◆ **SOURCE INFORMATION**
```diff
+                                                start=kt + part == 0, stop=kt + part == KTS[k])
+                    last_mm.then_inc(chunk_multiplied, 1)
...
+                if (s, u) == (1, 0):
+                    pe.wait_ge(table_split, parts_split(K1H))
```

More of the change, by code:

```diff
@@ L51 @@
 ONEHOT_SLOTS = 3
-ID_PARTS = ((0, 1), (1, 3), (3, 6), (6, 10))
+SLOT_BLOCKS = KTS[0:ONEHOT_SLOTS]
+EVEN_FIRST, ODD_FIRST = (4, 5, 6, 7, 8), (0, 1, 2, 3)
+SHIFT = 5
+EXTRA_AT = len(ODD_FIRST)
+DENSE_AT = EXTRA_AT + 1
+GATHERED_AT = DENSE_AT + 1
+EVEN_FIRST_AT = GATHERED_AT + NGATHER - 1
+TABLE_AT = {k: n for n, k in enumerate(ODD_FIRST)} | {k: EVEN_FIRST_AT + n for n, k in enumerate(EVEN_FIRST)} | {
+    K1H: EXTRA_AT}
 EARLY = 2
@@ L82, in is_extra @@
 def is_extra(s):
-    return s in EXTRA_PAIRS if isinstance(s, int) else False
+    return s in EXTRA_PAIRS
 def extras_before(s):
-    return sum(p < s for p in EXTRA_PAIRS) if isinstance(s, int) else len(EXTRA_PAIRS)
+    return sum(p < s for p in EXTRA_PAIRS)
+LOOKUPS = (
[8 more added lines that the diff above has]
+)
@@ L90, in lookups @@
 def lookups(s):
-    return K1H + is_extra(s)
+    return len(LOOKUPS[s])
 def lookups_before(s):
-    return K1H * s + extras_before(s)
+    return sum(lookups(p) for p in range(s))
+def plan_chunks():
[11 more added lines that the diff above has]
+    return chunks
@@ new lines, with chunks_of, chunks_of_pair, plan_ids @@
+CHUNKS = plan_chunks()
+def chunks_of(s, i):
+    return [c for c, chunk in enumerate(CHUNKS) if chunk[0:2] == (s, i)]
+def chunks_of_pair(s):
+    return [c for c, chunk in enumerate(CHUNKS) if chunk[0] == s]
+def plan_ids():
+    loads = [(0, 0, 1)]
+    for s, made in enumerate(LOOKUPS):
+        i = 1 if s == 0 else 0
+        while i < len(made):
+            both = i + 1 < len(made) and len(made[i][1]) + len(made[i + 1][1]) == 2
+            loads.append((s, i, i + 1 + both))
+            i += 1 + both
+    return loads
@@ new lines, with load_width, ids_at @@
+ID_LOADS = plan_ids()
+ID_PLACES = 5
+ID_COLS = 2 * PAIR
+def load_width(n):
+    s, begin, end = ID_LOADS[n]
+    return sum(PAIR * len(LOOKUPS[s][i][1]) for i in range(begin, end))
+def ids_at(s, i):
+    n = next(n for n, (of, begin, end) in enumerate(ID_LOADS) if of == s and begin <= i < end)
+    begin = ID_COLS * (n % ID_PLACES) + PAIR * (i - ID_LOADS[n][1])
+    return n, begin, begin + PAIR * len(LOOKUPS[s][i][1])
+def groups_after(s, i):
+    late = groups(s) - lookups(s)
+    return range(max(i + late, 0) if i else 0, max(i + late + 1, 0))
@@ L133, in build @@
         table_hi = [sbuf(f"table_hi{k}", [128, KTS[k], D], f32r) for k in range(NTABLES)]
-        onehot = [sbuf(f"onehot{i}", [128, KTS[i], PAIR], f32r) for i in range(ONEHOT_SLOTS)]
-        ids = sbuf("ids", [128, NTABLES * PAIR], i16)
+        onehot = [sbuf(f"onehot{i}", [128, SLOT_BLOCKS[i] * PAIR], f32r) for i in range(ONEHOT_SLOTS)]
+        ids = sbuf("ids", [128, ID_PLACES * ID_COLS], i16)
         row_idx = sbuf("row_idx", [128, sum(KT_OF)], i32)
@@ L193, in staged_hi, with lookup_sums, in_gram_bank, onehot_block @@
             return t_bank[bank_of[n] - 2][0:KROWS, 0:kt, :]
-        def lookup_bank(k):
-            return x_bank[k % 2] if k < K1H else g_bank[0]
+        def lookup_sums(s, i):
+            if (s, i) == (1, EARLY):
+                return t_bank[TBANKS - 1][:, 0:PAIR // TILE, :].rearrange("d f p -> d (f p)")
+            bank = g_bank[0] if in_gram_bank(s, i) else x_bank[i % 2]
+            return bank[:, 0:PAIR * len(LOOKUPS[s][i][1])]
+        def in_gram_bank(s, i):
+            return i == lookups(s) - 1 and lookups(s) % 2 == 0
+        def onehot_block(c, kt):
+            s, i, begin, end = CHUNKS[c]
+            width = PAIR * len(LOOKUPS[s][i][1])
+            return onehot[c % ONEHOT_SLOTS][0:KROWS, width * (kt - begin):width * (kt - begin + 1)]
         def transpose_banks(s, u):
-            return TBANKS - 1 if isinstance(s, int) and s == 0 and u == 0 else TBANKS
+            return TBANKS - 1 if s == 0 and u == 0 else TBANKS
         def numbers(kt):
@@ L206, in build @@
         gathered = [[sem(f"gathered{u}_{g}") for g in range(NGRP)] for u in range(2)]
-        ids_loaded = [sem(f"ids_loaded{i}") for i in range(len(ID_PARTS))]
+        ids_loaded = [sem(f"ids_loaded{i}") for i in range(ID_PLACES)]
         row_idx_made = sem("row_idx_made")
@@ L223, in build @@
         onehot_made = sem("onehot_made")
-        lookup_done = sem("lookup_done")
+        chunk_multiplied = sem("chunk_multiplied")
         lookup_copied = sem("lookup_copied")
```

◆ **BRIEF**
From the first line to the last, return the data exactly.

◆ **YOUR SOLUTION**
```diff
+                                                start=kt + part == 0, stop=kt + part == KTS[k])
+                    last_mm.then_inc(chunk_multiplied, 1)
...
+                if (s, u) == (1, 0):
+                    pe.wait_ge(table_split, parts_split(K1H))
```

More of the change, by code:

```diff
@@ L51 @@
 ONEHOT_SLOTS = 3
-ID_PARTS = ((0, 1), (1, 3), (3, 6), (6, 10))
+SLOT_BLOCKS = KTS[0:ONEHOT_SLOTS]
+EVEN_FIRST, ODD_FIRST = (4, 5, 6, 7, 8), (0, 1, 2, 3)
+SHIFT = 5
+EXTRA_AT = len(ODD_FIRST)
+DENSE_AT = EXTRA_AT + 1
+GATHERED_AT = DENSE_AT + 1
+EVEN_FIRST_AT = GATHERED_AT + NGATHER - 1
+TABLE_AT = {k: n for n, k in enumerate(ODD_FIRST)} | {k: EVEN_FIRST_AT + n for n, k in enumerate(EVEN_FIRST)} | {
+    K1H: EXTRA_AT}
 EARLY = 2
@@ L82, in is_extra @@
 def is_extra(s):
-    return s in EXTRA_PAIRS if isinstance(s, int) else False
+    return s in EXTRA_PAIRS
 def extras_before(s):
-    return sum(p < s for p in EXTRA_PAIRS) if isinstance(s, int) else len(EXTRA_PAIRS)
+    return sum(p < s for p in EXTRA_PAIRS)
+LOOKUPS = (
[8 more added lines that the diff above has]
+)
@@ L90, in lookups @@
 def lookups(s):
-    return K1H + is_extra(s)
+    return len(LOOKUPS[s])
 def lookups_before(s):
-    return K1H * s + extras_before(s)
+    return sum(lookups(p) for p in range(s))
+def plan_chunks():
[11 more added lines that the diff above has]
+    return chunks
@@ new lines, with chunks_of, chunks_of_pair, plan_ids @@
+CHUNKS = plan_chunks()
+def chunks_of(s, i):
+    return [c for c, chunk in enumerate(CHUNKS) if chunk[0:2] == (s, i)]
+def chunks_of_pair(s):
+    return [c for c, chunk in enumerate(CHUNKS) if chunk[0] == s]
+def plan_ids():
+    loads = [(0, 0, 1)]
+    for s, made in enumerate(LOOKUPS):
+        i = 1 if s == 0 else 0
+        while i < len(made):
+            both = i + 1 < len(made) and len(made[i][1]) + len(made[i + 1][1]) == 2
+            loads.append((s, i, i + 1 + both))
+            i += 1 + both
+    return loads
@@ new lines, with load_width, ids_at @@
+ID_LOADS = plan_ids()
+ID_PLACES = 5
+ID_COLS = 2 * PAIR
+def load_width(n):
+    s, begin, end = ID_LOADS[n]
+    return sum(PAIR * len(LOOKUPS[s][i][1]) for i in range(begin, end))
+def ids_at(s, i):
+    n = next(n for n, (of, begin, end) in enumerate(ID_LOADS) if of == s and begin <= i < end)
+    begin = ID_COLS * (n % ID_PLACES) + PAIR * (i - ID_LOADS[n][1])
+    return n, begin, begin + PAIR * len(LOOKUPS[s][i][1])
+def groups_after(s, i):
+    late = groups(s) - lookups(s)
+    return range(max(i + late, 0) if i else 0, max(i + late + 1, 0))
@@ L133, in build @@
         table_hi = [sbuf(f"table_hi{k}", [128, KTS[k], D], f32r) for k in range(NTABLES)]
-        onehot = [sbuf(f"onehot{i}", [128, KTS[i], PAIR], f32r) for i in range(ONEHOT_SLOTS)]
-        ids = sbuf("ids", [128, NTABLES * PAIR], i16)
+        onehot = [sbuf(f"onehot{i}", [128, SLOT_BLOCKS[i] * PAIR], f32r) for i in range(ONEHOT_SLOTS)]
+        ids = sbuf("ids", [128, ID_PLACES * ID_COLS], i16)
         row_idx = sbuf("row_idx", [128, sum(KT_OF)], i32)
@@ L193, in staged_hi, with lookup_sums, in_gram_bank, onehot_block @@
             return t_bank[bank_of[n] - 2][0:KROWS, 0:kt, :]
-        def lookup_bank(k):
-            return x_bank[k % 2] if k < K1H else g_bank[0]
+        def lookup_sums(s, i):
+            if (s, i) == (1, EARLY):
+                return t_bank[TBANKS - 1][:, 0:PAIR // TILE, :].rearrange("d f p -> d (f p)")
+            bank = g_bank[0] if in_gram_bank(s, i) else x_bank[i % 2]
+            return bank[:, 0:PAIR * len(LOOKUPS[s][i][1])]
+        def in_gram_bank(s, i):
+            return i == lookups(s) - 1 and lookups(s) % 2 == 0
+        def onehot_block(c, kt):
+            s, i, begin, end = CHUNKS[c]
+            width = PAIR * len(LOOKUPS[s][i][1])
+            return onehot[c % ONEHOT_SLOTS][0:KROWS, width * (kt - begin):width * (kt - begin + 1)]
         def transpose_banks(s, u):
-            return TBANKS - 1 if isinstance(s, int) and s == 0 and u == 0 else TBANKS
+            return TBANKS - 1 if s == 0 and u == 0 else TBANKS
         def numbers(kt):
@@ L206, in build @@
         gathered = [[sem(f"gathered{u}_{g}") for g in range(NGRP)] for u in range(2)]
-        ids_loaded = [sem(f"ids_loaded{i}") for i in range(len(ID_PARTS))]
+        ids_loaded = [sem(f"ids_loaded{i}") for i in range(ID_PLACES)]
         row_idx_made = sem("row_idx_made")
@@ L223, in build @@
         onehot_made = sem("onehot_made")
-        lookup_done = sem("lookup_done")
+        chunk_multiplied = sem("chunk_multiplied")
         lookup_copied = sem("lookup_copied")
```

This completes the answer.